Note that this is an independent derivation of Solomonoff's result that future data should be expected to be that which would be generated by the shortest program that would produce past data. (I actually figured out the above argument as a way to refute Hume's claim that induction is not logical, before I heard of Solomonoff induction.)
It also works equally well if output data is allowed to be infinite, or even uncountably infinite in size (e.g. continuum physics), because uncountably infinite data can still be generated by a formal definition of finite size.
That in turn means that in our domain of programs a trillion bits long, exponentially more programs contain the compact subroutine than the literal print statement.
Are you sure this is right? There's exponentially many different print statements. Do you have an argument why they should have low combined weight?

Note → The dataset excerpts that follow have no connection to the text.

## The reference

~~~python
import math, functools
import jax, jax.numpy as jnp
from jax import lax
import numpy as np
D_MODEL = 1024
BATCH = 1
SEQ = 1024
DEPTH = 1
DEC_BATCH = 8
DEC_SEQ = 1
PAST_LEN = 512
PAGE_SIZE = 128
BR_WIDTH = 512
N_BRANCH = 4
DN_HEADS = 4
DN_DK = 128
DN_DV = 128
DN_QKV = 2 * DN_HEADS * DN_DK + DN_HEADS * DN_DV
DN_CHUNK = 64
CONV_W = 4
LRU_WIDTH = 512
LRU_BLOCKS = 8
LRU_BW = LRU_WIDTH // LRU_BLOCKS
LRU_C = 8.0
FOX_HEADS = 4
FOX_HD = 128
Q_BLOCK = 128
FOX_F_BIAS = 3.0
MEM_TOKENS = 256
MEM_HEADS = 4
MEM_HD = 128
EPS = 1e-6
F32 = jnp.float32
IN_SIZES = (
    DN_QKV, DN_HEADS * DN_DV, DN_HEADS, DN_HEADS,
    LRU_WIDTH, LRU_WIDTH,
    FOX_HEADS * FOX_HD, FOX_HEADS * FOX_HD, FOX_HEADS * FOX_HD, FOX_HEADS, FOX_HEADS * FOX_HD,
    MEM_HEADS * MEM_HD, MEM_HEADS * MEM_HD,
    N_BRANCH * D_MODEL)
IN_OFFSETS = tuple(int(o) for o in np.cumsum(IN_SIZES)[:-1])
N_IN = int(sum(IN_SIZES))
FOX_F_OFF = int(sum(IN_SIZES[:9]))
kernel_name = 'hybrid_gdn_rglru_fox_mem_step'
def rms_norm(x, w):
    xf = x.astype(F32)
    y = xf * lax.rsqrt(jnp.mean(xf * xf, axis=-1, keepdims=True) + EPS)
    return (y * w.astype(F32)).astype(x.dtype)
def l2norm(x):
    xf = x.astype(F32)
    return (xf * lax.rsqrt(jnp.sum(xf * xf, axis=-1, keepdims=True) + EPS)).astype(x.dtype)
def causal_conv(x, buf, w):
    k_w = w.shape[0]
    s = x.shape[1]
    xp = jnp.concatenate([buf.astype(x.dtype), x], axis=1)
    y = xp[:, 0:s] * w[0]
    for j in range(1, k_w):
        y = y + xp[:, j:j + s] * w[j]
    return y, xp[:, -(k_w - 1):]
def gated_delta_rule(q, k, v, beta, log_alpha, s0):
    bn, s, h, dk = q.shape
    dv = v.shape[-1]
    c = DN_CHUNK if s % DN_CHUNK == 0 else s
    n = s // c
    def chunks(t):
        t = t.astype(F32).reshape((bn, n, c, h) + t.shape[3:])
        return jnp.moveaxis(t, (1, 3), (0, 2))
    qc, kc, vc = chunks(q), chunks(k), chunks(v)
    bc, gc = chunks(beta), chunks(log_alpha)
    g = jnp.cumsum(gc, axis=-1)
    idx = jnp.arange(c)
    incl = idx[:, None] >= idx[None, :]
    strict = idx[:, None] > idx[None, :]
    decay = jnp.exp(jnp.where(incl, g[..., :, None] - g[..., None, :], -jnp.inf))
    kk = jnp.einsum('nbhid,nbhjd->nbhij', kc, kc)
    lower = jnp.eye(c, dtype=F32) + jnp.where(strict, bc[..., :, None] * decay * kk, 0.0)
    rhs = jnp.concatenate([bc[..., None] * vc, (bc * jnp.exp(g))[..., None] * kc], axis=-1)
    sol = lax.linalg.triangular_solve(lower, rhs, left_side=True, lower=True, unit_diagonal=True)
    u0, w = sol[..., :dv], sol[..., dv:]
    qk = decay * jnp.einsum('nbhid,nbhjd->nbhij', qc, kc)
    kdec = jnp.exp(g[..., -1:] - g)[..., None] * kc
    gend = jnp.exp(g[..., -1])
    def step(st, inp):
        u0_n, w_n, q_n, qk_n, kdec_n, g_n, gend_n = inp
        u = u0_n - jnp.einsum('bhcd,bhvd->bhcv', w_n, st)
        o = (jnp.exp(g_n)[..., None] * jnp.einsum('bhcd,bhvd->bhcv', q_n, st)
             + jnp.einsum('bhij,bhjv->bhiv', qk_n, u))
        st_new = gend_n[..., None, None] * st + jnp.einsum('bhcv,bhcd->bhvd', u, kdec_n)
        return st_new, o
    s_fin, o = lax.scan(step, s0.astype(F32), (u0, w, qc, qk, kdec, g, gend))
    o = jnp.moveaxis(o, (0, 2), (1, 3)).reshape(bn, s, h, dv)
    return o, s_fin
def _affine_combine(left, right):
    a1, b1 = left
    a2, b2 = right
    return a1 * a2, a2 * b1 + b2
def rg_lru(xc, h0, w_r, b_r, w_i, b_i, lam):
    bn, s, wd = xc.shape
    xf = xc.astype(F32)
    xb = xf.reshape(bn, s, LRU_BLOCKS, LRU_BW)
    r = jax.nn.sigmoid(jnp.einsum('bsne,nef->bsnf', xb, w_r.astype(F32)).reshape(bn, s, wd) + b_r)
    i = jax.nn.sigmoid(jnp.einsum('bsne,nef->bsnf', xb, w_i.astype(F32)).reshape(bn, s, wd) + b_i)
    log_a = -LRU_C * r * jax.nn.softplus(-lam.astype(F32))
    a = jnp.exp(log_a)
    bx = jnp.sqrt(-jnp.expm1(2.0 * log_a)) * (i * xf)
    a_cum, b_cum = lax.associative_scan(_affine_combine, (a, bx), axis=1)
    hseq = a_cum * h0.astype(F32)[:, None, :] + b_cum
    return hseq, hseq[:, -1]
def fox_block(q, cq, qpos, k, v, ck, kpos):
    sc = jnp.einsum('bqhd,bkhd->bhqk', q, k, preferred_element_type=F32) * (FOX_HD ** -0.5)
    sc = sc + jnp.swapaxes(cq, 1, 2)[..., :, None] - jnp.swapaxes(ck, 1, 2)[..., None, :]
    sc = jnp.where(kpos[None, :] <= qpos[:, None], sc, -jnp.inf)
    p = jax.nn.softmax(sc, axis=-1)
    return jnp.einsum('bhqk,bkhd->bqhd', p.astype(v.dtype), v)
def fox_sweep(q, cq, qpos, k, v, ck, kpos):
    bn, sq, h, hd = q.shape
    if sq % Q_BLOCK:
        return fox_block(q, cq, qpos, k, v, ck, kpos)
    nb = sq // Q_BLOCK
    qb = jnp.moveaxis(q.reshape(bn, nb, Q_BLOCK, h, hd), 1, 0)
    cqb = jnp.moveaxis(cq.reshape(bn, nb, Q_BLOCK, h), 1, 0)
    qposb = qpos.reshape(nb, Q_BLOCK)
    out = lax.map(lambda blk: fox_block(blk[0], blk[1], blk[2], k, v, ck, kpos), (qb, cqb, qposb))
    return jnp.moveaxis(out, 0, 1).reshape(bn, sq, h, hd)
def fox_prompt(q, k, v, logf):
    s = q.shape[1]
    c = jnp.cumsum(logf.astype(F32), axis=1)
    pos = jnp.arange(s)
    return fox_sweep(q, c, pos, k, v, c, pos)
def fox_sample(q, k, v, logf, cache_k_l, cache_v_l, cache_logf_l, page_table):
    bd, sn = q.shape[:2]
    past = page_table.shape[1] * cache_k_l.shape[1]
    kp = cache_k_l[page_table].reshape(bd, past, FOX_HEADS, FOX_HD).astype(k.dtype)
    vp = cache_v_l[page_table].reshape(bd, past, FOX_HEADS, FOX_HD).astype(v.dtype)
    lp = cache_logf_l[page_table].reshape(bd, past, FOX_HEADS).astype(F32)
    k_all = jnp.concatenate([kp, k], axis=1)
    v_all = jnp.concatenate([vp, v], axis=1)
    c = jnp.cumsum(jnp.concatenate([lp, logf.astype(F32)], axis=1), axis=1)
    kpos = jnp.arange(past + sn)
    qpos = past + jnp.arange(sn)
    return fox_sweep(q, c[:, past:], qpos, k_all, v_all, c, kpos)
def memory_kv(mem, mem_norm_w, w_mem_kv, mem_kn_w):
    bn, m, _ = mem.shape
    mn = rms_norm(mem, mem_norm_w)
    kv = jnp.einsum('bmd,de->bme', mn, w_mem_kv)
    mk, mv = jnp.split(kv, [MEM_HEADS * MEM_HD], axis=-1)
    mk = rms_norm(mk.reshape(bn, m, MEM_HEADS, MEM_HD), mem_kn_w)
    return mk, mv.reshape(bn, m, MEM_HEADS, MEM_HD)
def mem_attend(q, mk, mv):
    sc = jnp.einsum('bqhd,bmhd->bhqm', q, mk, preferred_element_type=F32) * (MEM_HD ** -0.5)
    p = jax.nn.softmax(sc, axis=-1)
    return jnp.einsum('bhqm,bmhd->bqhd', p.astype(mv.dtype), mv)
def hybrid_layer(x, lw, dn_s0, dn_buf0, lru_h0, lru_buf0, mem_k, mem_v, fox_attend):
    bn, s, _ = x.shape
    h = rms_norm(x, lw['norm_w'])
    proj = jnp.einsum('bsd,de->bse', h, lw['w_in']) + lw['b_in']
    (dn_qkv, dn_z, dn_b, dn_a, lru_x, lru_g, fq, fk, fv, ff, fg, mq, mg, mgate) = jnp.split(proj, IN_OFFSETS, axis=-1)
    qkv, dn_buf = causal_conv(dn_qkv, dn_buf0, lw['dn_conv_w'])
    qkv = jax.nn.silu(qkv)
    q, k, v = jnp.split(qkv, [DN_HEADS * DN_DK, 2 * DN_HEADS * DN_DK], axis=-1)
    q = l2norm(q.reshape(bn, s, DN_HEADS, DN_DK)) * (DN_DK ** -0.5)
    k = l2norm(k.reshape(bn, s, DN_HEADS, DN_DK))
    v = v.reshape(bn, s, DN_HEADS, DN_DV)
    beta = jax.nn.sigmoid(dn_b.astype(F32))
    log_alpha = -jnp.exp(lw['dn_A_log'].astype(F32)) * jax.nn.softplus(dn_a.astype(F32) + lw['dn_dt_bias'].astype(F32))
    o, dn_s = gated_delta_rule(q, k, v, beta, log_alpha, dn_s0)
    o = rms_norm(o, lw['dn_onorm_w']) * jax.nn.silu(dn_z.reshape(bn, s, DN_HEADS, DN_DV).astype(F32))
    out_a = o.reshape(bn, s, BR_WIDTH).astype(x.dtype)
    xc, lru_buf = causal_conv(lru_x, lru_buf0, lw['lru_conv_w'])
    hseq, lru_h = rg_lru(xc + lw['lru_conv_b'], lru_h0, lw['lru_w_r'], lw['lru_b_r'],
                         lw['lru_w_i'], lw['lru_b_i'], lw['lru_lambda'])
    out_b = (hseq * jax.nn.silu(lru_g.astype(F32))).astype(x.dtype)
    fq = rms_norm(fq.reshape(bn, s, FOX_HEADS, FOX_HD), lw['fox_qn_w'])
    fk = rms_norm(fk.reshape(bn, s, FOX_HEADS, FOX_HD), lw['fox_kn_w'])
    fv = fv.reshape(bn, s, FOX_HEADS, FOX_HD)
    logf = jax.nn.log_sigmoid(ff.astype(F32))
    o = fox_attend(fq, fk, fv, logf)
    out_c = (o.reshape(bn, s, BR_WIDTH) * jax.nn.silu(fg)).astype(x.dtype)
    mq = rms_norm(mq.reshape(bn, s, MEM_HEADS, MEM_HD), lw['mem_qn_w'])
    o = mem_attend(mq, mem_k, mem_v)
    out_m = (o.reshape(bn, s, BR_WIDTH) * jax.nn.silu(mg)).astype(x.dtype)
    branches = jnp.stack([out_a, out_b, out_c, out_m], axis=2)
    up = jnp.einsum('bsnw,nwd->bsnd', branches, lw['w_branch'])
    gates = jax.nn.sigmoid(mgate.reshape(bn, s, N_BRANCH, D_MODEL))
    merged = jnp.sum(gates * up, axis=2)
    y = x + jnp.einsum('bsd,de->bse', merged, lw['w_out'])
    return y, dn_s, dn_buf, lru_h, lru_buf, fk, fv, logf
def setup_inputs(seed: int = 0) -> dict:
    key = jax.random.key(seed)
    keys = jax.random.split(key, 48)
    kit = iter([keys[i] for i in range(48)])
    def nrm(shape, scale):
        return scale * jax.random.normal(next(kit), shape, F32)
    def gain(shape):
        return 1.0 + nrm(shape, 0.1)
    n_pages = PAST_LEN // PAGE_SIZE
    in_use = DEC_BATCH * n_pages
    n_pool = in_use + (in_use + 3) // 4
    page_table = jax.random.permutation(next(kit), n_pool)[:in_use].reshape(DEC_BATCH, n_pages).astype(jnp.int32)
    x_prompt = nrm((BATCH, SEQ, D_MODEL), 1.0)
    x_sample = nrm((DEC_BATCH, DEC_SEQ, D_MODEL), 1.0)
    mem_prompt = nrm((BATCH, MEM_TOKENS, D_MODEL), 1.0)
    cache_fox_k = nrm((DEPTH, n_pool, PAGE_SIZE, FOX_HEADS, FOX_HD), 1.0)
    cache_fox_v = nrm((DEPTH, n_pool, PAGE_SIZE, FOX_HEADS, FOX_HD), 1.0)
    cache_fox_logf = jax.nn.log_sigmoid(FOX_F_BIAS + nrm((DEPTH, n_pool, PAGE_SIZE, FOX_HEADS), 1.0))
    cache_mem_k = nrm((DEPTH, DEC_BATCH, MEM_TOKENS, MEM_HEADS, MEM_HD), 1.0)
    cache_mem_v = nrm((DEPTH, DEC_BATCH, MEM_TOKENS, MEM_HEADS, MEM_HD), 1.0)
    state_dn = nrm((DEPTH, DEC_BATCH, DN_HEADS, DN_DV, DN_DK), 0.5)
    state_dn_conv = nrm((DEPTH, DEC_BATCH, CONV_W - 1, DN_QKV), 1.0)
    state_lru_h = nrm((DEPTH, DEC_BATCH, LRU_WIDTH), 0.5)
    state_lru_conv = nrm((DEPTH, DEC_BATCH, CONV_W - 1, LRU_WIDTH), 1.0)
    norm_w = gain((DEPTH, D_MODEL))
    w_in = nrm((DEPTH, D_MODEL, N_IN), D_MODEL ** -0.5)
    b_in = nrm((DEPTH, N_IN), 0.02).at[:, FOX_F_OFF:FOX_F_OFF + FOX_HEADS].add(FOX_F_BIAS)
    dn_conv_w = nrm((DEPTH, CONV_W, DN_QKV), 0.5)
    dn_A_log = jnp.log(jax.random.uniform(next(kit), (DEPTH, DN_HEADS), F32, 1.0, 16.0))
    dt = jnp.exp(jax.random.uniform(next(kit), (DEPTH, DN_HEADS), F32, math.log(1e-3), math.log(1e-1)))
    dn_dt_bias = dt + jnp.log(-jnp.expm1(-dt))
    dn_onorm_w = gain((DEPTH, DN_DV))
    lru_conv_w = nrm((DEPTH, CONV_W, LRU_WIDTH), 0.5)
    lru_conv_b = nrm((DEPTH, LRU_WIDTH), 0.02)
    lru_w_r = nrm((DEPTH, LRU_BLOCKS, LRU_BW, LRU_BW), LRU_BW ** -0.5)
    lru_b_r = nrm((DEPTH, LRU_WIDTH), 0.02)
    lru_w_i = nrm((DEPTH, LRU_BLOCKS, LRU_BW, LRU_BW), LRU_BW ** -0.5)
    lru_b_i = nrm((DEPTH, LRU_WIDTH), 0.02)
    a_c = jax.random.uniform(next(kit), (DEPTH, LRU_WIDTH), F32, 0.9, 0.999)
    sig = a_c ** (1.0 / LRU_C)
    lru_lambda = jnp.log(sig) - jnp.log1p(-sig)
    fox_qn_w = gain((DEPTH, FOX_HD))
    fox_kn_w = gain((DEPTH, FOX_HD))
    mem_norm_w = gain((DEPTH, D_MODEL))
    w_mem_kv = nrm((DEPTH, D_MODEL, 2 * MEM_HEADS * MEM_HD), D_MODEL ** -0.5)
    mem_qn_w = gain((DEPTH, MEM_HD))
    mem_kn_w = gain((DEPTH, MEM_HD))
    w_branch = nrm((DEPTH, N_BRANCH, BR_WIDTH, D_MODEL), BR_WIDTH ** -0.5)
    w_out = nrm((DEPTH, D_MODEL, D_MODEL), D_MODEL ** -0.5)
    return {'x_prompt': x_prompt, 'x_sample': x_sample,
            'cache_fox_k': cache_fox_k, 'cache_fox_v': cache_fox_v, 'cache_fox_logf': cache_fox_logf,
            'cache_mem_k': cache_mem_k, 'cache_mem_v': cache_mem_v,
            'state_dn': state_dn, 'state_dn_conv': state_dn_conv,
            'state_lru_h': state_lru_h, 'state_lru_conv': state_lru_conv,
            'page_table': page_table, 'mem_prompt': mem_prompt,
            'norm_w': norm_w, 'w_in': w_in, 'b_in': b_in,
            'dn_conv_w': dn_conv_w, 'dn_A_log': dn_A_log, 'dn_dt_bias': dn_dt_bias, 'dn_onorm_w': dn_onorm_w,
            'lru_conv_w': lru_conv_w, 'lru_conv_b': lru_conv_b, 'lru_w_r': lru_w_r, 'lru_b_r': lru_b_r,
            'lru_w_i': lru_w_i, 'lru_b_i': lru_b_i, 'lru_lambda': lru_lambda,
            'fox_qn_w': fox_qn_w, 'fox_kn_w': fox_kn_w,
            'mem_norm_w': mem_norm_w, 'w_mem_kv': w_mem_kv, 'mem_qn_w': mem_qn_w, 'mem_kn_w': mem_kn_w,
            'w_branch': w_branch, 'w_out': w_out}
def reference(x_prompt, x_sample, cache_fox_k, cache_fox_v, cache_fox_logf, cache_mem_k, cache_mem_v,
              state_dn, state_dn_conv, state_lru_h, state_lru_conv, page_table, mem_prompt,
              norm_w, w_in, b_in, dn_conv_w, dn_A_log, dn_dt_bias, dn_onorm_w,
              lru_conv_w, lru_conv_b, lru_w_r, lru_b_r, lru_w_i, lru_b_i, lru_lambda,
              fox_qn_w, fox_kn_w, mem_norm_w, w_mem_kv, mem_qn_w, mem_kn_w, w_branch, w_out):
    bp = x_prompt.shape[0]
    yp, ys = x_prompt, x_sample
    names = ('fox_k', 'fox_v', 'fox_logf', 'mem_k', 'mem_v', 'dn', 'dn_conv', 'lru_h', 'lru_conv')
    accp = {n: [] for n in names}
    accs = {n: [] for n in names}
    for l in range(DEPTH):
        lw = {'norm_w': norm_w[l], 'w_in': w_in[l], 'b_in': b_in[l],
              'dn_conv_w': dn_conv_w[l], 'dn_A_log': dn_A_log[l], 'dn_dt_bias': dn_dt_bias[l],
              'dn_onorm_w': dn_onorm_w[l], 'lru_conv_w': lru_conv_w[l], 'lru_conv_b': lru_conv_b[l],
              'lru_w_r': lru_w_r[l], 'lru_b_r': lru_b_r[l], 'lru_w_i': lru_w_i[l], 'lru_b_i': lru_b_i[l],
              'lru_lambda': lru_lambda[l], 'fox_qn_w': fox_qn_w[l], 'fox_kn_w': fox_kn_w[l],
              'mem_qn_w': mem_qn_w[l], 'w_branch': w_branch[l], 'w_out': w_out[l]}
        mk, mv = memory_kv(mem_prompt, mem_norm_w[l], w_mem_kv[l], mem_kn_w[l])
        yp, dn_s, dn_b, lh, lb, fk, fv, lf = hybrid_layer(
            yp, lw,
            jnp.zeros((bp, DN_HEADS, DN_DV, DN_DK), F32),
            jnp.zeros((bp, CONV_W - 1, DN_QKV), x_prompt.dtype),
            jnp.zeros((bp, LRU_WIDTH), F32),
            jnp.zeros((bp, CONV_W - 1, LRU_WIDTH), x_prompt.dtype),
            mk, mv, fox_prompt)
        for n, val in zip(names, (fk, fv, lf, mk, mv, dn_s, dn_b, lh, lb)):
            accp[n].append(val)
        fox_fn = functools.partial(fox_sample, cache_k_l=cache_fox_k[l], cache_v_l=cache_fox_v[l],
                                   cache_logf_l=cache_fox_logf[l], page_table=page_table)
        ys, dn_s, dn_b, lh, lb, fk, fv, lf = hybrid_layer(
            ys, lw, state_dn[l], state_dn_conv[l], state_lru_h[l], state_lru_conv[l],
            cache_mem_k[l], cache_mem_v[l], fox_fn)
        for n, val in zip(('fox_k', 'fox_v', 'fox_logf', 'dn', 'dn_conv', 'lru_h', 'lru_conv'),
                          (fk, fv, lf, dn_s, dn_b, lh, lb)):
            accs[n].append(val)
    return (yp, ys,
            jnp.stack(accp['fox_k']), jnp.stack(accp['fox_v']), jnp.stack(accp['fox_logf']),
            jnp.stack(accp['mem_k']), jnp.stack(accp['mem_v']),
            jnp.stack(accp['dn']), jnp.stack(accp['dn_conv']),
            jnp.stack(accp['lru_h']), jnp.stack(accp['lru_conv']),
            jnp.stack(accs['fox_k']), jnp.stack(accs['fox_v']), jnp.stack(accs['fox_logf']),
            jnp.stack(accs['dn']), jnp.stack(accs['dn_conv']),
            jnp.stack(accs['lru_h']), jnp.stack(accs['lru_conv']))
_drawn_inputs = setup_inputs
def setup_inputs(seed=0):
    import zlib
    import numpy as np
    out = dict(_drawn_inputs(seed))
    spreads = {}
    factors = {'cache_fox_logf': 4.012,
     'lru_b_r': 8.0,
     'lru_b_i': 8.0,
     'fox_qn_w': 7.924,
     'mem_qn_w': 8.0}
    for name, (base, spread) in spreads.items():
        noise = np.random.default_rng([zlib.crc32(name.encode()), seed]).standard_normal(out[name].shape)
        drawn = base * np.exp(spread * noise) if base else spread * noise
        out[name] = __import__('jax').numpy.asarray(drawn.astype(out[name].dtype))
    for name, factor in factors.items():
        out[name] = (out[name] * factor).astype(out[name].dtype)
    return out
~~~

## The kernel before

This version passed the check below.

Every now and then I see a claim that if there were a uniform weighting of mathematical structures in a Tegmark-like 'verse---whatever that would mean even if we ignore the decision theoretic aspects which really can't be ignored but whatever---that would imply we should expect to find ourselves as Boltzmann mind-computations, or in other words thingies with just enough consciousness to be conscious of nonsensical chaos for a brief instant before dissolving back into nothingness. We don't seem to be experiencing nonsensical chaos, therefore the argument concludes that a uniform weighting is inadequate and an Occamian weighting over structures is necessary, leading to something like UDASSA or eventually giving up and sweeping the remaining confusion into a decision theoretic framework like UDT. (Bringing the dreaded "anthropics" into it is probably a red herring like always; we can just talk directly about patterns and groups of structures or correlated structures given some weighting, and presume human minds are structures or groups of structures much like other structures or groups of structures given that weighting.)

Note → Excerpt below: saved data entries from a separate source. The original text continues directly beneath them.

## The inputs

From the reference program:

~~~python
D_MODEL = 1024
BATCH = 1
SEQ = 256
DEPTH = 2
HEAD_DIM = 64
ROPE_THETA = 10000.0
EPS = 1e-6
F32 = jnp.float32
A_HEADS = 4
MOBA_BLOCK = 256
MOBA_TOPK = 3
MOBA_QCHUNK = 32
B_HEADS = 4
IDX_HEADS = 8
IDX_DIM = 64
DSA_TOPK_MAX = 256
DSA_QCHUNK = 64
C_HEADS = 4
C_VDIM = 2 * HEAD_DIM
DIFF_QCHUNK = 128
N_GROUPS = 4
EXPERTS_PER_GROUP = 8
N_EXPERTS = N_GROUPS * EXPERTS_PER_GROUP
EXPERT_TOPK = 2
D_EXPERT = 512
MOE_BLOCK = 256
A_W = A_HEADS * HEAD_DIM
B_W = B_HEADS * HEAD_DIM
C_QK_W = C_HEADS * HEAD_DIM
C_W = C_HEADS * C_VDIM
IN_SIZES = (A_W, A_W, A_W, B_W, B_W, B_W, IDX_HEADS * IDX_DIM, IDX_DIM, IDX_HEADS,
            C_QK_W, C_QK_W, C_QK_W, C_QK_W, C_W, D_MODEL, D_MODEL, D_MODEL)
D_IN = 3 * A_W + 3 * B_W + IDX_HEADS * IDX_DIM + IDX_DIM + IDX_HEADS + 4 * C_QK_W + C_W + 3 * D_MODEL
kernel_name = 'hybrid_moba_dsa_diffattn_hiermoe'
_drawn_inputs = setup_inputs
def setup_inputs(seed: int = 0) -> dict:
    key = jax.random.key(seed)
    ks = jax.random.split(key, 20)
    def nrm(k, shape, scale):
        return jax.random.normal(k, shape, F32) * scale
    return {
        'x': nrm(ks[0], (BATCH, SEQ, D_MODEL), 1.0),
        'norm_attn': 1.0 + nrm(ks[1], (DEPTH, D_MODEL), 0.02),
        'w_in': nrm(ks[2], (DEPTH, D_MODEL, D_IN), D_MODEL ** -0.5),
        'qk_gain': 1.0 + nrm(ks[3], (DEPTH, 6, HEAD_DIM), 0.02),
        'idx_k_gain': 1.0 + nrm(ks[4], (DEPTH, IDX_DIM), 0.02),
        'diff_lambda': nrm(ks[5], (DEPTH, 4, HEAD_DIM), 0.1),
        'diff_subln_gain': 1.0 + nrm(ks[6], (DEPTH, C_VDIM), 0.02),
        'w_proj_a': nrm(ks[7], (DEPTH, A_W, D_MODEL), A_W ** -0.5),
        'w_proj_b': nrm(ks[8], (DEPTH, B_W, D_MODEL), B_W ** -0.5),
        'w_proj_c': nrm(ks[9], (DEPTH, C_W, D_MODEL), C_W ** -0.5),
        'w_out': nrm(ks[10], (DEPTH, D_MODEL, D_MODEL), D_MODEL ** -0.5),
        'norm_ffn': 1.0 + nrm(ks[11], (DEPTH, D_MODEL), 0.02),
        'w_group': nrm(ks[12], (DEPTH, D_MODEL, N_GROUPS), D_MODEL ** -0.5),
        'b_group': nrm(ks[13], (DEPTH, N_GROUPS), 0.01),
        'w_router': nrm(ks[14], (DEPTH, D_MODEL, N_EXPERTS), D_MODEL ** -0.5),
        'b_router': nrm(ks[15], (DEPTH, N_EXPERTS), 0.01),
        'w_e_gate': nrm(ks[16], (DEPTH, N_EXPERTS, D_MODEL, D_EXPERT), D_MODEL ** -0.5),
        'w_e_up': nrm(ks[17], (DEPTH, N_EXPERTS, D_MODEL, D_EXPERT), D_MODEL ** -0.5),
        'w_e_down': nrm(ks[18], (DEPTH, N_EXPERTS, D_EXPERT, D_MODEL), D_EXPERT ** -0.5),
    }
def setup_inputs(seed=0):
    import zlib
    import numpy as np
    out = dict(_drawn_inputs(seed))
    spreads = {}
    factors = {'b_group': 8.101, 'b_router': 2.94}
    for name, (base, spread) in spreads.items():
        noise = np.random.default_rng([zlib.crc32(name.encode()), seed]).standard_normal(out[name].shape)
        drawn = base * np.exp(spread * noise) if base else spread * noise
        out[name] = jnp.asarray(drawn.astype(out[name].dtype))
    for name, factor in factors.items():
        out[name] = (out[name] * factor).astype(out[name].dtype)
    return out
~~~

I've seen people who seem very certain of the Boltzmann-inducing properties of uniform weightings for various reasons that I am skeptical of, and others who seemed uncertain of this for reason that sound at least superficially reasonable. Has anyone thought about this enough to give slightly more than just an intuitive appeal? I wouldn't be surprised if everyone has left such 'probabilistic' cosmological reasoning for the richer soils of decision theoretically inspired speculation, and if everyone else never ventured into the realms of such madness in the first place.
(Bringing in something, anything, from the foundations of set theory, e.g. the set theoretic multiverse, might be one way to start, but e.g. "most natural numbers look pretty random and we can use something like Goedel numbering for arbitrary mathematical structures" doesn't seem to say much to me by itself, considering that all of those numbers have rich local context that in their region is very predictable and non-random, if you get my metaphor. Or to stretch the metaphor even further, even if 62534772 doesn't "causally" follow 31256 they might still be correlated in the style of Dust Theory, and what meta-level tools are we going to use to talk about the randomness or "size" of those correlations, especially given that 294682462125 could refer to a mathematical structure of some underspecified "size" (e.g. a mathematically "simple" entire multiverse and not a "complex" human brain computation)? In general I don't see how such metaphors can't just be twisted into meaninglessness or assumptions that I don't follow, and I've never seen clear arguments that don't rely on either such metaphors or just flat out intuition.)